▸ **Material provided**
⟨
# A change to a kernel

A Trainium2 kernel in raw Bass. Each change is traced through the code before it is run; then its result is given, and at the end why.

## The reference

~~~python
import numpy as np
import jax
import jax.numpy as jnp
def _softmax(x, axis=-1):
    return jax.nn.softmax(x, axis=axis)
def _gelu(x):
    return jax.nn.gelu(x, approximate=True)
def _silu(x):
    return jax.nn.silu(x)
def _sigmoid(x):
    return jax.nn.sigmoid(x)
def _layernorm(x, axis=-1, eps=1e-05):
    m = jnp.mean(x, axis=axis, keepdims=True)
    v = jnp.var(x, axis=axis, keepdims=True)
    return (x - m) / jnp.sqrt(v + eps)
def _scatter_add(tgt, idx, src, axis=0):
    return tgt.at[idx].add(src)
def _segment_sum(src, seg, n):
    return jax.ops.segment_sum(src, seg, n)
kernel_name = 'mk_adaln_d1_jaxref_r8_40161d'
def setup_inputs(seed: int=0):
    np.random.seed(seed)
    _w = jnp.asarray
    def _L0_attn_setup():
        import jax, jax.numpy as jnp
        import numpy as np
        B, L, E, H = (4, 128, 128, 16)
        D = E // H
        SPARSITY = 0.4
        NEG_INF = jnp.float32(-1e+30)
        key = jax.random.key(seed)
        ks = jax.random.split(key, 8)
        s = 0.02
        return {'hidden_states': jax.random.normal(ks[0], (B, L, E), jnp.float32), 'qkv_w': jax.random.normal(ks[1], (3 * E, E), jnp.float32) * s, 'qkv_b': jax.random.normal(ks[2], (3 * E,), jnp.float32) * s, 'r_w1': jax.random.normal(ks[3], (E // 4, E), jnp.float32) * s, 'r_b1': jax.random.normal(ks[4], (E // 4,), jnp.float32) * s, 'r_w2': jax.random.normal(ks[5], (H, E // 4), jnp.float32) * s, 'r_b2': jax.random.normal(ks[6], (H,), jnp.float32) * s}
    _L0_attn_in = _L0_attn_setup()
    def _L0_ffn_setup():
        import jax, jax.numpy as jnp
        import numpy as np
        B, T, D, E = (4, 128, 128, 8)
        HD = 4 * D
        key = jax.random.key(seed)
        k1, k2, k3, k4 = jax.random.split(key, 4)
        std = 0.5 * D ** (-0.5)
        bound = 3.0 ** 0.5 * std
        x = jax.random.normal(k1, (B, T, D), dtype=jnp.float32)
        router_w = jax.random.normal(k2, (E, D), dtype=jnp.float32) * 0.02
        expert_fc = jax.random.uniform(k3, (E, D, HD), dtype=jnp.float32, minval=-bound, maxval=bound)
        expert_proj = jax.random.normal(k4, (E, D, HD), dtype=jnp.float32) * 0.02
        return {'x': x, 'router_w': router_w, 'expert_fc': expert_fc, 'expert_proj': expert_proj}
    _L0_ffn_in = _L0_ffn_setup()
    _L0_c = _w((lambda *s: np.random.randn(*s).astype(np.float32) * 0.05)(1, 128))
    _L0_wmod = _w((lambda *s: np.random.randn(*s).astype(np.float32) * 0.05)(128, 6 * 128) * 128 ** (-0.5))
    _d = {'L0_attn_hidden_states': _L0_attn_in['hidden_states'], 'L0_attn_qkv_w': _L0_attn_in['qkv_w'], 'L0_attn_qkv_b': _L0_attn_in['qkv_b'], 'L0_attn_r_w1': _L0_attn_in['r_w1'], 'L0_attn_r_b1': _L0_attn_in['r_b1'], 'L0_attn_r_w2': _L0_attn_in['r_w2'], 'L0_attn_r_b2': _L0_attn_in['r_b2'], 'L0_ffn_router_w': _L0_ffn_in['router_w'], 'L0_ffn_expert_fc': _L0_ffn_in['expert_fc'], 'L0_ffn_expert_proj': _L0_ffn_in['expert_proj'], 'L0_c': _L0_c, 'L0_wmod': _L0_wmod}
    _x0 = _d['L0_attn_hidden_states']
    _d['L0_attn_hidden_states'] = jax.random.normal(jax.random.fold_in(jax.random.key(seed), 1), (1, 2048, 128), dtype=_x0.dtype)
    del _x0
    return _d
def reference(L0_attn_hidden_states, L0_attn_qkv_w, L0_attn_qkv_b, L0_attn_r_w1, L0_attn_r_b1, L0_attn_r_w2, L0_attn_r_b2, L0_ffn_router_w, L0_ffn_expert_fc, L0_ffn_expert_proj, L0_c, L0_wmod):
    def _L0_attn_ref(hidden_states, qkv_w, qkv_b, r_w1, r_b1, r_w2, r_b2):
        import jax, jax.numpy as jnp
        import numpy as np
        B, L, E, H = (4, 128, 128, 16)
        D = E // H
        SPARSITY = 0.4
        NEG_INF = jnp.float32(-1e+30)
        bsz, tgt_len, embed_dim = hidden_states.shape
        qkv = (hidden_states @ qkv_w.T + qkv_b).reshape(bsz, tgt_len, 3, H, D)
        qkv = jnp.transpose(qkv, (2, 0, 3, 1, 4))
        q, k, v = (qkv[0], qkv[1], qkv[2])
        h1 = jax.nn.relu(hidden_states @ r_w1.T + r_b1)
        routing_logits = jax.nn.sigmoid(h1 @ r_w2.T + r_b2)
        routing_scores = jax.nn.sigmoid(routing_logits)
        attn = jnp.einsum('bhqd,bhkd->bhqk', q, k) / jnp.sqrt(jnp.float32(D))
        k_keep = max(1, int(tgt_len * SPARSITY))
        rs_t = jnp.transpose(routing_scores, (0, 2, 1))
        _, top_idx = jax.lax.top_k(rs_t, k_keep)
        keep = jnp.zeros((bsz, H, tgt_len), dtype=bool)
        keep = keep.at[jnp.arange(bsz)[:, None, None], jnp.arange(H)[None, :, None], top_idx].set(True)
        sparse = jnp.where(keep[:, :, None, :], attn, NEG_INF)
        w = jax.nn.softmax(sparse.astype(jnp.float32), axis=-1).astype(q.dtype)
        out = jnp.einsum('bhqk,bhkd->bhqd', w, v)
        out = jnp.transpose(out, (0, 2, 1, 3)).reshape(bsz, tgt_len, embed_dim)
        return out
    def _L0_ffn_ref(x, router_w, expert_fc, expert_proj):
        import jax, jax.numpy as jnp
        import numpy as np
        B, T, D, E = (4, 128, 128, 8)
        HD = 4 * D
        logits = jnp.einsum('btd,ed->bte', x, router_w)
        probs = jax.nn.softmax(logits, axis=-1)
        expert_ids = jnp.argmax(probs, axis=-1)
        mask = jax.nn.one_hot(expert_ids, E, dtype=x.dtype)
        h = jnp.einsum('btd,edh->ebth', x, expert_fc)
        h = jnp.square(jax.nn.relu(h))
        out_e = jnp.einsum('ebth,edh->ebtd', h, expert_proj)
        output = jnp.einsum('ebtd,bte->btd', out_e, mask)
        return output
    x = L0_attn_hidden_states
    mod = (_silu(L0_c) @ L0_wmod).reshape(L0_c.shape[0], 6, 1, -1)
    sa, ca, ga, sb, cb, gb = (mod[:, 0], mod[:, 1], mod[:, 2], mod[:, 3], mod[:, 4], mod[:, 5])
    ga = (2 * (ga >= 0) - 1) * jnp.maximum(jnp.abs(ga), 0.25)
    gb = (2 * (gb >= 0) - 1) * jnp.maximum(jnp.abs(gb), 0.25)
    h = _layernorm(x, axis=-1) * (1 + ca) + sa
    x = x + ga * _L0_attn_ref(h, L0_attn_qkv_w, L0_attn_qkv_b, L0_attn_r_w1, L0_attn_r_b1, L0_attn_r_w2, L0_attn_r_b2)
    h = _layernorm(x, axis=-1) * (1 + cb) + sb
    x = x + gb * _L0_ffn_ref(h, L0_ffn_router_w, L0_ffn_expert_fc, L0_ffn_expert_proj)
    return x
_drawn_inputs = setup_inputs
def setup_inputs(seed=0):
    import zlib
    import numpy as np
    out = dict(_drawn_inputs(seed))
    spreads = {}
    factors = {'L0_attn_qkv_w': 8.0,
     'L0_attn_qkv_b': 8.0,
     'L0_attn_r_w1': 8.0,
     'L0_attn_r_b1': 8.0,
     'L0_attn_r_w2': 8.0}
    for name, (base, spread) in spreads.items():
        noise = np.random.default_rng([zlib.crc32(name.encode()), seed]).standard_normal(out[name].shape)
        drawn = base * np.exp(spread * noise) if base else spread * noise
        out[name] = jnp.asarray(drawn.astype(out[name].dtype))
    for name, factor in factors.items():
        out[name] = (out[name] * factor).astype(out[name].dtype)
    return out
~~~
⟩
Retype the entries exactly from the first line, stopping after the line with "return jax.nn.gelu(x, approximate=True)".

▸ **Output for this exercise**
# A change to a kernel

A Trainium2 kernel in raw Bass. Each change is traced through the code before it is run; then its result is given, and at the end why.

## The reference

~~~python
import numpy as np
import jax
import jax.numpy as jnp
def _softmax(x, axis=-1):
    return jax.nn.softmax(x, axis=axis)
def _gelu(x):
    return jax.nn.gelu(x, approximate=True)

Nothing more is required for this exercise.